Training planning starts by setting a goal. Any goal.

“Just getting fit” only motivates you to some level. To really improve your performance, you need to have a clear goal. That goal can be “just finish this race” or “finish this race under 2 hours.” This goal will help you define your training. Training is the process of going from your current state to the goal state.

Optimize what is important. Ignore the rest.

Time to finish is the ultimate performance metric in most endurance sports. Only optimize metrics that increase performance. There’s no point in “maximizing lactate shuttle” if you don’t know if it leads to increased performance. Similarly, there’s no point in increasing your 5-minute power on the bike if you can only do that in your most unaerodynamic position. The highest VO2max or the highest power doesn’t win races, the fastest time to finish does.

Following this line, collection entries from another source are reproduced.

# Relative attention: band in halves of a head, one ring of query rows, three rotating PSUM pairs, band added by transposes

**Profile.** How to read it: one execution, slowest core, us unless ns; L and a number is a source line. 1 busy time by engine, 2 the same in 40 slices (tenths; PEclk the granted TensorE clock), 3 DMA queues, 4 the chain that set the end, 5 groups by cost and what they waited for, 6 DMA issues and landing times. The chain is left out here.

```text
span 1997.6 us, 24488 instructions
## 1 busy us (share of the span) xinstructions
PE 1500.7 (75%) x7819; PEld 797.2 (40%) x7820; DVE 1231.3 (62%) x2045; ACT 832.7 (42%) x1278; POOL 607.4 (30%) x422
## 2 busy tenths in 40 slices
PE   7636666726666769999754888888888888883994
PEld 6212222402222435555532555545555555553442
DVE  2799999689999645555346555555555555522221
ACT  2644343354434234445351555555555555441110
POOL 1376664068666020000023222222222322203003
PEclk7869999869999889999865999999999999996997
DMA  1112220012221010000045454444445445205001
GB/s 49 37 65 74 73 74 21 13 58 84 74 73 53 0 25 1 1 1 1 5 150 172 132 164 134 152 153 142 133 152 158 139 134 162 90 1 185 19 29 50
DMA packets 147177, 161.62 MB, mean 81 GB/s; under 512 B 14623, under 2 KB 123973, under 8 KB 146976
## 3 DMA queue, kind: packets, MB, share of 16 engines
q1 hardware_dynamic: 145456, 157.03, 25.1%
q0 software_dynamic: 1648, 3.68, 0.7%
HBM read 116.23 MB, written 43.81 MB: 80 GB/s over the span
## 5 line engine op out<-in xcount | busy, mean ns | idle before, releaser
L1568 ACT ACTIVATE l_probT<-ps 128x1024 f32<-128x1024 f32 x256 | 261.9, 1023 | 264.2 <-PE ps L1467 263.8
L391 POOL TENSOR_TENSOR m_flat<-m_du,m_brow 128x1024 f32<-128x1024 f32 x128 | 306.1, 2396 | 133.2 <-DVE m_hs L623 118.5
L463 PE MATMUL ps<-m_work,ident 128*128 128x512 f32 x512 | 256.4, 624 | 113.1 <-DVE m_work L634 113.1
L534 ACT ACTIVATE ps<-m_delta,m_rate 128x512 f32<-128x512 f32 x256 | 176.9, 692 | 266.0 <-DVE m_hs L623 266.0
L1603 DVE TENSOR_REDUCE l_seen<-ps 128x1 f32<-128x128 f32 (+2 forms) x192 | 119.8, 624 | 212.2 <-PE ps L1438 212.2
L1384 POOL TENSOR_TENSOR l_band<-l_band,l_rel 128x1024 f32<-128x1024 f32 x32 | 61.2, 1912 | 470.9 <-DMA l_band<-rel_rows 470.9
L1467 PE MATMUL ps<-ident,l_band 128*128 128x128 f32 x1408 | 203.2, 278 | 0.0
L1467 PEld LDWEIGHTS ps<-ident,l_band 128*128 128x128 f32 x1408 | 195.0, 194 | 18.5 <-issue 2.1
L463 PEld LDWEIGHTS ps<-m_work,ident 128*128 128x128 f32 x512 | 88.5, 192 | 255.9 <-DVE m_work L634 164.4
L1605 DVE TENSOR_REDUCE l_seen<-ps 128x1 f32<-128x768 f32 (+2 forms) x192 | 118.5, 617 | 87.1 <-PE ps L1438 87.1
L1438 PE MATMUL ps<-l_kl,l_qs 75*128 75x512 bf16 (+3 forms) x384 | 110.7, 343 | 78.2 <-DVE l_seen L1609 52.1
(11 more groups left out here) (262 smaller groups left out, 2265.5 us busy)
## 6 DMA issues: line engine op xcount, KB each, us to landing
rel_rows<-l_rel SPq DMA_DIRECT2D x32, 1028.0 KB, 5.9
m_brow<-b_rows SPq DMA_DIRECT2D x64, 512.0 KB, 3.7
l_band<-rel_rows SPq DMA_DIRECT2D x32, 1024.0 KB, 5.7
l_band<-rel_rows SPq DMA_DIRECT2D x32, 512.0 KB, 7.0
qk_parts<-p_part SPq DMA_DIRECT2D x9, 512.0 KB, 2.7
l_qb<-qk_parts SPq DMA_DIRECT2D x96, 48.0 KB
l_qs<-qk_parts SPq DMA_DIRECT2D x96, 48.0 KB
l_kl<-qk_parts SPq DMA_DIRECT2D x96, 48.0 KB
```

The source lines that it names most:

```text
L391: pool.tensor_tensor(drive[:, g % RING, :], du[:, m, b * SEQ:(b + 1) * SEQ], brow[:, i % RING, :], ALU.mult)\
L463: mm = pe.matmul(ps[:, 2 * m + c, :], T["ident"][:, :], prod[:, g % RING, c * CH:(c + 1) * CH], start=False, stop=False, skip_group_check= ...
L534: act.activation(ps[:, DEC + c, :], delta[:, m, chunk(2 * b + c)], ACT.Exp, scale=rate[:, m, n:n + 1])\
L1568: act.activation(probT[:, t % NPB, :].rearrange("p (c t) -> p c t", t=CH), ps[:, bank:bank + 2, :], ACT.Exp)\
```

Train, test, rinse, repeat.

Athletes train to improve. If you don’t know if and by how much you’re improving, there’s no point in training. Make sure that testing is part of your routine training schedule. But keep in mind: Training and testing are not pissing contests. They have a very specific purpose and are not a source of bragging rights.

Similar work

Without trying to put myself at the level of Stephen Seiler, my zen has had a similar purpose as the pyramid that he described in his “Seiler’s Hierarchy of Endurance Training Needs.” presentation. His pyramid is much more about physiology but there are more than a few similarities, especially in the way it can be used to take decisions around training planning.